Language Extensibility #1319

Open christopheranderson opened 7 years ago

christopheranderson commented 7 years ago

GOALS

Primary Goal

SCENARIOS

BASIC JAVA FUNCTION

A customer needs to run a Functions implemented in Java.

  1. They upload a .jar and function.json into a given Function directory.
  2. The function.json contains a timer trigger and a queue output binding.
  3. The function.json does not contain a scriptFile or entryPoint setting.
  4. The Java based Function implemented an SDK provided by a built-in Java host. When their function is triggered, the host invokes the Function via a built-in Java host environment. The function produces an output for the queue, which the built-in Java host provides the script host.

BASIC NODE.JS FUNCTION

A customer needs to run a Function implemented in JavaScript or which has been transpiled to JavaScript

  1. They upload a .js file and a function.json to a given Function directory.
  2. The function.json contains a just trigger and binding data.

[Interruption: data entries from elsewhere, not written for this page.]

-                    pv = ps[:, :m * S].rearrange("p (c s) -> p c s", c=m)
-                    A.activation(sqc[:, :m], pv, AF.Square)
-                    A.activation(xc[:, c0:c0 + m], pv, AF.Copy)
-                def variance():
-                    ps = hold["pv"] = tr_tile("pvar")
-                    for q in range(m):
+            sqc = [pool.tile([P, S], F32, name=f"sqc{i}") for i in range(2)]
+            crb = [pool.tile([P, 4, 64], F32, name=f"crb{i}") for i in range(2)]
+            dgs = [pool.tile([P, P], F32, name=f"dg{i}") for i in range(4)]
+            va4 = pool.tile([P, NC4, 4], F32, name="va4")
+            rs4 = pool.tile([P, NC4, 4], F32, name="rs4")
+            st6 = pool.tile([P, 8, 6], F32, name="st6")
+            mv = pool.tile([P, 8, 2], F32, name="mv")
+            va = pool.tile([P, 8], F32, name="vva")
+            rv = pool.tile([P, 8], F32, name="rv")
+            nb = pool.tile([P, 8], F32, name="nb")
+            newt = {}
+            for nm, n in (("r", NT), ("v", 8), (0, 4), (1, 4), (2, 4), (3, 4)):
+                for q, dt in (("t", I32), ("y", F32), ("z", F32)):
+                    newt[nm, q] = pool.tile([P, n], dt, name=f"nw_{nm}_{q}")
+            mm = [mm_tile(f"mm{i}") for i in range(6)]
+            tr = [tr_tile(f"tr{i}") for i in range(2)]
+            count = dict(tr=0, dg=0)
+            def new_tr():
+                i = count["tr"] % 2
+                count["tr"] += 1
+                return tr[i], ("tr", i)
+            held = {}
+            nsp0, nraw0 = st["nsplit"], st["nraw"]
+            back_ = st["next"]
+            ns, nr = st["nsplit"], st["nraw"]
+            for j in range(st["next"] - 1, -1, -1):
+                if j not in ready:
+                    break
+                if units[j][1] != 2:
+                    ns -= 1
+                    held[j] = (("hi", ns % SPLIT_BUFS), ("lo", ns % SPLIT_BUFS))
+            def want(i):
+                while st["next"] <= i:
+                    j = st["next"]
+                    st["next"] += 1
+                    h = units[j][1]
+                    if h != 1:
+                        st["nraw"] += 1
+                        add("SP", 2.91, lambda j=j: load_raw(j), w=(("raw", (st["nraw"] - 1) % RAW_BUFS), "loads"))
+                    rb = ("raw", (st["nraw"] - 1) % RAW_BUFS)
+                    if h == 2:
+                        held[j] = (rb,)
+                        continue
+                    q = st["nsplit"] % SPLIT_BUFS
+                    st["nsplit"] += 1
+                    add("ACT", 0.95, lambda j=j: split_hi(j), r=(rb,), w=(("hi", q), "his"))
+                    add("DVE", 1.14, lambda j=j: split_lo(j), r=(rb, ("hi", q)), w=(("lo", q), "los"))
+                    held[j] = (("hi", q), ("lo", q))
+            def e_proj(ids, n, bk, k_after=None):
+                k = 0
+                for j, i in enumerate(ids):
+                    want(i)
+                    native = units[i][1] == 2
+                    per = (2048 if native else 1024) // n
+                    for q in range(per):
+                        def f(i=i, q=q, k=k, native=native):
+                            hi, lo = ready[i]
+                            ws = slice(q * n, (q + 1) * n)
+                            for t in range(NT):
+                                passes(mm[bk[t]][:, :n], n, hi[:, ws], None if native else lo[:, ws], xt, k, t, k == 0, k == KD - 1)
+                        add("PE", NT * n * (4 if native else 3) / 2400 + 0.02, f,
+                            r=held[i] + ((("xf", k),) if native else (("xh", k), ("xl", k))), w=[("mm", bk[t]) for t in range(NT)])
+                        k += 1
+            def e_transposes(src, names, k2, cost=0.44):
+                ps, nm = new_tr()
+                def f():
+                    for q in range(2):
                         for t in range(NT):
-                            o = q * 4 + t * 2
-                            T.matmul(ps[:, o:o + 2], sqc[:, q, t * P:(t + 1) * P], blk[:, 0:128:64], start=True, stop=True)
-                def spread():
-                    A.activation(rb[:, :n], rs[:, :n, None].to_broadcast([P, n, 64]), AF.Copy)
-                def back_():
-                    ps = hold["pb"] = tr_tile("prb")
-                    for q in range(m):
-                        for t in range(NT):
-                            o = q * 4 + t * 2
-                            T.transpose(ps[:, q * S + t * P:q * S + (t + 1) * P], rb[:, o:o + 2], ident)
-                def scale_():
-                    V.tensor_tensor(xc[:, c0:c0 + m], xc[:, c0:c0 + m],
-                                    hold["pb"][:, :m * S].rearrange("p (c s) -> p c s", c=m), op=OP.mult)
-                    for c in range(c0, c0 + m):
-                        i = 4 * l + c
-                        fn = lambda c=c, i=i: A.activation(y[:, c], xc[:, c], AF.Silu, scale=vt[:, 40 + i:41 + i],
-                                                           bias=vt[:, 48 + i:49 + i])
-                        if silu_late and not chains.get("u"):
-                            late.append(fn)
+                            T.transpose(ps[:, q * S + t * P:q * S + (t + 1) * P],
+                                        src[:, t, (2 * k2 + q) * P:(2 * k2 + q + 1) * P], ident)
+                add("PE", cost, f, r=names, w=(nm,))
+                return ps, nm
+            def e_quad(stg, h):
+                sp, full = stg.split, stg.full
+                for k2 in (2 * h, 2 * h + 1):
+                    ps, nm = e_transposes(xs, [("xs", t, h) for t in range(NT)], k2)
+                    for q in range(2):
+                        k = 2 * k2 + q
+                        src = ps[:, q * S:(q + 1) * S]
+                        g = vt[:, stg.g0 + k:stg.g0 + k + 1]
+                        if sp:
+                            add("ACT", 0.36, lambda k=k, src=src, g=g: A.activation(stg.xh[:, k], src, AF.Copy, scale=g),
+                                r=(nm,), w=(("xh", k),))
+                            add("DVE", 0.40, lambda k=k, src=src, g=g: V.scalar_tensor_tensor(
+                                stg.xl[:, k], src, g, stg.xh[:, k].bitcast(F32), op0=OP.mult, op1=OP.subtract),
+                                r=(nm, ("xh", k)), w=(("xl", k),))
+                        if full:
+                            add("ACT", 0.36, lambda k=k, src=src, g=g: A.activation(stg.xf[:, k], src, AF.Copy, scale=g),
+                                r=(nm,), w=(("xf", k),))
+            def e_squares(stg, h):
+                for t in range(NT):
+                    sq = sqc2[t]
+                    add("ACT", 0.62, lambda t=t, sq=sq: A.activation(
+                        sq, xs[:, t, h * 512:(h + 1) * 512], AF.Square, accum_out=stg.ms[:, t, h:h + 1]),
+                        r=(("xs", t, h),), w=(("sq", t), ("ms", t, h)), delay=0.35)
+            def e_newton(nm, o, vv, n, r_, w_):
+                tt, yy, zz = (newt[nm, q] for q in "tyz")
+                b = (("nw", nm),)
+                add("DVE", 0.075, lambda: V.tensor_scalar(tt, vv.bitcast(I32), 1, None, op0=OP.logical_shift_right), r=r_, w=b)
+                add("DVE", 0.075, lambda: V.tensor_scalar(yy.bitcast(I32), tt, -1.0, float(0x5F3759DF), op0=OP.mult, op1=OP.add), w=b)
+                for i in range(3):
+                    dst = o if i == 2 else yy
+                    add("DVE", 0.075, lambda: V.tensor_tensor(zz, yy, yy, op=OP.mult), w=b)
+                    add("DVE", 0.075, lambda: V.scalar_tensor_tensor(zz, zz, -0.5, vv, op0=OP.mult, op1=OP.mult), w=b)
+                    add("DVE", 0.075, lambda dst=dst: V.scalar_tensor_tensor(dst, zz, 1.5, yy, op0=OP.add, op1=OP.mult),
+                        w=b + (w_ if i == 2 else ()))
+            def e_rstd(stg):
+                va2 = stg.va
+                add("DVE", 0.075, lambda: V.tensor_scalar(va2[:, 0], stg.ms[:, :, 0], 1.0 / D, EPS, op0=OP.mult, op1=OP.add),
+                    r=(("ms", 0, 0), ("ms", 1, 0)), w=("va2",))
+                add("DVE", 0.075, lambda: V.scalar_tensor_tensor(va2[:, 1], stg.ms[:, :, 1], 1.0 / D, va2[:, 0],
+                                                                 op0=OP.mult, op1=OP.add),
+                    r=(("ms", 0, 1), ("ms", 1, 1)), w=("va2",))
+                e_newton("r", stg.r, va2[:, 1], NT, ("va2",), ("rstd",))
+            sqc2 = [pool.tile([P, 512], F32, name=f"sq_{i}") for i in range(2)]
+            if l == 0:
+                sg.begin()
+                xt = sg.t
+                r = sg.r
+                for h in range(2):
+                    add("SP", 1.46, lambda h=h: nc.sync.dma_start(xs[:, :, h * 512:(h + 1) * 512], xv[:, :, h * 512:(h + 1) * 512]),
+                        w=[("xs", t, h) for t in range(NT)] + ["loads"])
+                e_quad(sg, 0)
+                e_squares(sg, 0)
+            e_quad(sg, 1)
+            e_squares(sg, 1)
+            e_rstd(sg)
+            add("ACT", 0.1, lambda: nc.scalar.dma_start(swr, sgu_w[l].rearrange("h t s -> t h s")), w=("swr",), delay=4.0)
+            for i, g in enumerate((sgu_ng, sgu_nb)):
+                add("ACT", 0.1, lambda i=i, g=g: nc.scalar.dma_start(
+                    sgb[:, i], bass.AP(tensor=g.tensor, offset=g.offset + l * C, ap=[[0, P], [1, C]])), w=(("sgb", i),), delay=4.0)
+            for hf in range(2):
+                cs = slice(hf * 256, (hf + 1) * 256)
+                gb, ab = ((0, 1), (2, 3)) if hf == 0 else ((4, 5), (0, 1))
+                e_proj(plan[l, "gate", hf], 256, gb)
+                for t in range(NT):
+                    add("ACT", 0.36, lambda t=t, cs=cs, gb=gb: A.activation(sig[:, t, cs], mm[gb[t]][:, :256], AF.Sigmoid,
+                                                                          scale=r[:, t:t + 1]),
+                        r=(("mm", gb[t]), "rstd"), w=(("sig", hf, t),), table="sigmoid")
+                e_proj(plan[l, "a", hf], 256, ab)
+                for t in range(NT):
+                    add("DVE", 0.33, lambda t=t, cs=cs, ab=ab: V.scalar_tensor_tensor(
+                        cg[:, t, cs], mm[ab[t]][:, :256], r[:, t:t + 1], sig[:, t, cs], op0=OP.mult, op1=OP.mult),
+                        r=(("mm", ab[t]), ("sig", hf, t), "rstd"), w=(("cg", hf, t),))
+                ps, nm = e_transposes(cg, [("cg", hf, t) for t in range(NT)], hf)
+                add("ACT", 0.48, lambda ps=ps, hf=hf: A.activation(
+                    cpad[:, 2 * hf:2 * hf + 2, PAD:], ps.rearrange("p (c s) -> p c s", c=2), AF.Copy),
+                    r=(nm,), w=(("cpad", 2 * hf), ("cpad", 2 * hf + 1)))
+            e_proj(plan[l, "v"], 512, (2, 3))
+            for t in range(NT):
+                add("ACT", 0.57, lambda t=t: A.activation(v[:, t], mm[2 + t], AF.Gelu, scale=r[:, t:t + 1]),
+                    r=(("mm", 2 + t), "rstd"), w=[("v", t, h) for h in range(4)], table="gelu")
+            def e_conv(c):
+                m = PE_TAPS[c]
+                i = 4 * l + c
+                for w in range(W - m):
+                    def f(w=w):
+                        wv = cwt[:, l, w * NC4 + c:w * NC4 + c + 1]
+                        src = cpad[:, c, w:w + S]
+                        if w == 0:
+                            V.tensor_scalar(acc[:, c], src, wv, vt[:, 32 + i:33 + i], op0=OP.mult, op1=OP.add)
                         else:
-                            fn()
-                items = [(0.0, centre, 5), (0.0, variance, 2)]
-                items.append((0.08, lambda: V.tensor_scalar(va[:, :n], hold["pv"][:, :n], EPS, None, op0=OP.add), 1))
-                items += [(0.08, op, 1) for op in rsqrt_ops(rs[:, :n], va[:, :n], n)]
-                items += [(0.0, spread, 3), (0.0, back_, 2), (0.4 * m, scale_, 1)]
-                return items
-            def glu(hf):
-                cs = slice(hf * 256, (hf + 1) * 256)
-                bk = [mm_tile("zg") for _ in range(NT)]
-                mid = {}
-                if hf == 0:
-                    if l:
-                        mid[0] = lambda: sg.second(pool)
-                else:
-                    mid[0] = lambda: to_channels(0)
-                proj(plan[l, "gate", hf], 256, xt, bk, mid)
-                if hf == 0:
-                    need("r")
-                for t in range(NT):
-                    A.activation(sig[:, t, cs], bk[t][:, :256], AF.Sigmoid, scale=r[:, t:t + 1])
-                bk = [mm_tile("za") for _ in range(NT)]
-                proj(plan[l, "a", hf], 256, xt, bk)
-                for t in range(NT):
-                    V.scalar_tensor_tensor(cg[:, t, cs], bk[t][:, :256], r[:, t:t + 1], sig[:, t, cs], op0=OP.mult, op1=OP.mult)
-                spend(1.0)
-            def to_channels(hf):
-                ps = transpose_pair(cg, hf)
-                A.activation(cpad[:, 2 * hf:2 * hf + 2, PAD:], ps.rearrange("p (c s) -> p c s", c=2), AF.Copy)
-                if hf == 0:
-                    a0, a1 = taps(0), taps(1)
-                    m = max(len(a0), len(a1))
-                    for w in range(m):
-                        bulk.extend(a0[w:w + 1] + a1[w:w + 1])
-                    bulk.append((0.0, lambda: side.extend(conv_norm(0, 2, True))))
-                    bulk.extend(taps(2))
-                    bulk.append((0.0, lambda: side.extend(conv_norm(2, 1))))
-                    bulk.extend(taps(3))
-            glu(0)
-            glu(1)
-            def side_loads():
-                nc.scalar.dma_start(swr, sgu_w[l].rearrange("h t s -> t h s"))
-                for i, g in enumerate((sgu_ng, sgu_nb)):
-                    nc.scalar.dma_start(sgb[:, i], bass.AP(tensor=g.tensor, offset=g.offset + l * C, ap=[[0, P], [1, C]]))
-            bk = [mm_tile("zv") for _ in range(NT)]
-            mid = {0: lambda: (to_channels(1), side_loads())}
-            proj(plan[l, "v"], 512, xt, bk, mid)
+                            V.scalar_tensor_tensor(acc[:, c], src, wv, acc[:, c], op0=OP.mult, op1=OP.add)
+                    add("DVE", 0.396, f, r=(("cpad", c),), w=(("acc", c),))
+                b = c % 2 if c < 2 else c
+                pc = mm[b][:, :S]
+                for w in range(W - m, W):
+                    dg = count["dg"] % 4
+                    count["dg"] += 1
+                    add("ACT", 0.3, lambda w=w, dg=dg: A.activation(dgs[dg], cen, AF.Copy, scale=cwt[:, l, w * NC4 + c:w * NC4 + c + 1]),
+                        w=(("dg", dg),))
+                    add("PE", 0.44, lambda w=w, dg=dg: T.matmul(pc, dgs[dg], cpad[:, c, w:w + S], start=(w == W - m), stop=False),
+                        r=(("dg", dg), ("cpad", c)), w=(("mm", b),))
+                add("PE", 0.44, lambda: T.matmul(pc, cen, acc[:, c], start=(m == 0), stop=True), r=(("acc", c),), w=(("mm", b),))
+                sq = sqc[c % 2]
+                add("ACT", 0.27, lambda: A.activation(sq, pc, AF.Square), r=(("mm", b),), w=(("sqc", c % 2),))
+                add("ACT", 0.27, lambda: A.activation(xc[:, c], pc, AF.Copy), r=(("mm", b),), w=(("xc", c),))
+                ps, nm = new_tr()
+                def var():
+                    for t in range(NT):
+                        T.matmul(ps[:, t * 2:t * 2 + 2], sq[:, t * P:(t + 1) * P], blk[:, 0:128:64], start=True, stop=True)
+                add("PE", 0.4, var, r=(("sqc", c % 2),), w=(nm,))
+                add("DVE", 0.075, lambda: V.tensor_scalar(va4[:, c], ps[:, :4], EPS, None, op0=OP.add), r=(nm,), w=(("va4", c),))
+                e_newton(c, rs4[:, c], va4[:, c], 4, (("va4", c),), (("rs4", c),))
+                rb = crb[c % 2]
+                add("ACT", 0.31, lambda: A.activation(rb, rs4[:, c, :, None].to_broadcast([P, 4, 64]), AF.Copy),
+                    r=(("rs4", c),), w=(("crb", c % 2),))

It does NOT contain scriptFile or entryPoint.
  3. The .js file exports a single method on an object or provides a default export.

    • [ ] WIP

DEFINITIONS

  1. Runtime/Host – Azure WebJobs SDK Script Host
  2. Language worker/worker – The external process running functions in various languages/frameworks
  3. Message broker – Handles communication between the “host” and the “language worker”

REQUIREMENTS

HIGH LEVEL REQUIREMENTS

Category Priority Requirement Notes
Host 0 Host must be able to send messages to the language worker triggering executions
Host 0 Host must be able to manage the process hosting the language worker.
Host 1 Host should use a mutli-framework/language IDL/API to define message types Recommend using ProtoBuf
Host 1 Host should use a securable protocol with implementations available in a variety of languages Recommend using gRPC
Host 1 Host should be able send data from input bindings (including trigger) to the language worker
Host 1 Host should be able to receive data from output bindings from the language worker
Host 1 Host should be able to receive streaming logs from the language worker
Host 1 Host should provide ability to have “built-in” language workers for various frameworks which load a customer’s Functions from framework specific files
Host 2 Host should provide ability to specify a custom language worker
Host 3 Host should be able to provide graceful warning to the language worker that there is a shutdown
Host 3 Host should be able to request a timeout for a given function running on a language worker
Host 3 The host should be able to receive an ACK that the Function has been terminated safely.
Host 3 If the language worker does not ACK a safe shutdown, the host should perform a shutdown of the language worker.
Portal 1 Portal should handle scriptFile pointing at a file not in a given Functions directory
Portal 1 Portal should handle binary/non-human readable content gracefully

MESSAGE TYPES

SUPPORTED DATA TYPES FOR BINDINGS

BINDING METADATA

INVOCATION LIFECYCLE MANAGEMENT

START

  1. The host should communicate with the language worker to invoke the Function
  2. The language worker should start a function execution when it received a new invocation message

COMPLETE

ERROR

TIMEOUT

  1. A language worker should handle Function timeout/cancelation messages
  2. A language worker should ACK if the Function gracefully timed out based on a configurable grace period
  3. A language worker should provide a means for a Function to be notified of graceful shutdown
  4. The host should send the timeout/cancelation message for a given Function execution to the language worker processing it
  5. A language worker should wait for an ACK for a configurable grace period
  6. The grace period should be configurable via the host.json (timeoutGracePeriod)
  7. The grace period can be overridden per Function via function.json (timeoutGracePeriod)
  8. The default grace period should be 1 second

FUNCTION LIFECYCLE MANAGEMENT

LOAD

UNLOAD

FUNCTION LOGGING

LANGUAGE WORKER LIFECYCLE MANAGEMENT

LANGUAGE WORKER RESOLUTION

LANGUAGE WORKER LOGGING

LOGGING PIPELINES

Categories:

  1. Message broker
  2. Stderr
  3. Crash dump to a logs directory

EVENTS

CATASTROPHIC FAILURE LOGGING

  1. Log to $env:HOME/logFiles/… /functions/worker/{name}/
    • Possibly this is a startup argument as well (makes CLI easy)

HOST LOGGING

EVENTS

christopheranderson commented 7 years ago

Need to address stream support for this: https://github.com/Azure/azure-webjobs-sdk-script/issues/1361

jnevins-gcm commented 7 years ago

So you're going to build another version of .net remoting that's cross platform and cross process? You might want to rethink this

logiclrd commented 7 years ago

@jnevins-gcm Given that one of the requirements is that it be possible to write functions in Java or as Node.js scripts, in addition of course to the current .NET model, all with a common front-end interface & management infrastructure, I am curious to know what you would propose instead. Designing a remoting infrastructure that provides the functionality required in a manner that is easy to implement in a variety of languages seems entirely reasonable to me.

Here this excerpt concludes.